Your response should give back each record exactly, word for word.
** Task input follows **
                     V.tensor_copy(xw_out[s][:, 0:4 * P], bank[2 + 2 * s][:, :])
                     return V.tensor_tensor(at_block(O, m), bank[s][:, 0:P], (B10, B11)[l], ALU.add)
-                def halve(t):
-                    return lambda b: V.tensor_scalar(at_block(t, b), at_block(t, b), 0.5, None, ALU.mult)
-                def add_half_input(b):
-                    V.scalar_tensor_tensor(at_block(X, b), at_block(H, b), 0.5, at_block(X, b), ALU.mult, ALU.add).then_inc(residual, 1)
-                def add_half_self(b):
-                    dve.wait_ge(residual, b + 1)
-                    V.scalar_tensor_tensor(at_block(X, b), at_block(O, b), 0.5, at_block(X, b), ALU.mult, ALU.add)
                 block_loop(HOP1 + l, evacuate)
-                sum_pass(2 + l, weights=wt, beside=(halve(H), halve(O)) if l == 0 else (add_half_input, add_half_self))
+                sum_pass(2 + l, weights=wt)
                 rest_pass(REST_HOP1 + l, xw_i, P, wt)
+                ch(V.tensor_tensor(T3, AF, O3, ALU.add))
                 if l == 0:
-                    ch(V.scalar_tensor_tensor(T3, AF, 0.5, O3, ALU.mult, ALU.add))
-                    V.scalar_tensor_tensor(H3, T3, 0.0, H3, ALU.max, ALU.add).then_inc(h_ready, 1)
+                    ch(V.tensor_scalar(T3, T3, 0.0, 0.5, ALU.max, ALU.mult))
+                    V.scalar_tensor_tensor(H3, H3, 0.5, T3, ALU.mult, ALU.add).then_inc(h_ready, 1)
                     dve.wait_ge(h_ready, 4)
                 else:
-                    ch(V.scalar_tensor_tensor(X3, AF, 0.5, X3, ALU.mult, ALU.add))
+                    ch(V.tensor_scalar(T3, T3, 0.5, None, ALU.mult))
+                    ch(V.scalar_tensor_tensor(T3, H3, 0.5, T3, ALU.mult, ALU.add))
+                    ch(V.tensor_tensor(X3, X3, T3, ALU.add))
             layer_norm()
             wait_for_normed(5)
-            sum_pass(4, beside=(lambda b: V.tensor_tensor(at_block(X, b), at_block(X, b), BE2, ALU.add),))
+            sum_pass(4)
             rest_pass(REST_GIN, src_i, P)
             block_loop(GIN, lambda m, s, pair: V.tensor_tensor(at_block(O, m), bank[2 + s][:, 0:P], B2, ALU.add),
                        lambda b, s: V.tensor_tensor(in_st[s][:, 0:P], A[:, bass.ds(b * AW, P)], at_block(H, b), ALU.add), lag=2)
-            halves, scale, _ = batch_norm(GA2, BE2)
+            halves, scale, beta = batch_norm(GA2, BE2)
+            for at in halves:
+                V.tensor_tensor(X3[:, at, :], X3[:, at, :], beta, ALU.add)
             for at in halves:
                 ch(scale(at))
** End of Task input **
* Task solution
                     V.tensor_copy(xw_out[s][:, 0:4 * P], bank[2 + 2 * s][:, :])
                     return V.tensor_tensor(at_block(O, m), bank[s][:, 0:P], (B10, B11)[l], ALU.add)
-                def halve(t):
-                    return lambda b: V.tensor_scalar(at_block(t, b), at_block(t, b), 0.5, None, ALU.mult)
-                def add_half_input(b):
-                    V.scalar_tensor_tensor(at_block(X, b), at_block(H, b), 0.5, at_block(X, b), ALU.mult, ALU.add).then_inc(residual, 1)
-                def add_half_self(b):
-                    dve.wait_ge(residual, b + 1)
-                    V.scalar_tensor_tensor(at_block(X, b), at_block(O, b), 0.5, at_block(X, b), ALU.mult, ALU.add)
                 block_loop(HOP1 + l, evacuate)
-                sum_pass(2 + l, weights=wt, beside=(halve(H), halve(O)) if l == 0 else (add_half_input, add_half_self))
+                sum_pass(2 + l, weights=wt)
                 rest_pass(REST_HOP1 + l, xw_i, P, wt)
+                ch(V.tensor_tensor(T3, AF, O3, ALU.add))
                 if l == 0:
-                    ch(V.scalar_tensor_tensor(T3, AF, 0.5, O3, ALU.mult, ALU.add))
-                    V.scalar_tensor_tensor(H3, T3, 0.0, H3, ALU.max, ALU.add).then_inc(h_ready, 1)
+                    ch(V.tensor_scalar(T3, T3, 0.0, 0.5, ALU.max, ALU.mult))
+                    V.scalar_tensor_tensor(H3, H3, 0.5, T3, ALU.mult, ALU.add).then_inc(h_ready, 1)
                     dve.wait_ge(h_ready, 4)
                 else:
-                    ch(V.scalar_tensor_tensor(X3, AF, 0.5, X3, ALU.mult, ALU.add))
+                    ch(V.tensor_scalar(T3, T3, 0.5, None, ALU.mult))
+                    ch(V.scalar_tensor_tensor(T3, H3, 0.5, T3, ALU.mult, ALU.add))
+                    ch(V.tensor_tensor(X3, X3, T3, ALU.add))
             layer_norm()
             wait_for_normed(5)
-            sum_pass(4, beside=(lambda b: V.tensor_tensor(at_block(X, b), at_block(X, b), BE2, ALU.add),))
+            sum_pass(4)
             rest_pass(REST_GIN, src_i, P)
             block_loop(GIN, lambda m, s, pair: V.tensor_tensor(at_block(O, m), bank[2 + s][:, 0:P], B2, ALU.add),
                        lambda b, s: V.tensor_tensor(in_st[s][:, 0:P], A[:, bass.ds(b * AW, P)], at_block(H, b), ALU.add), lag=2)
-            halves, scale, _ = batch_norm(GA2, BE2)
+            halves, scale, beta = batch_norm(GA2, BE2)
+            for at in halves:
+                V.tensor_tensor(X3[:, at, :], X3[:, at, :], beta, ALU.add)
             for at in halves:
                 ch(scale(at))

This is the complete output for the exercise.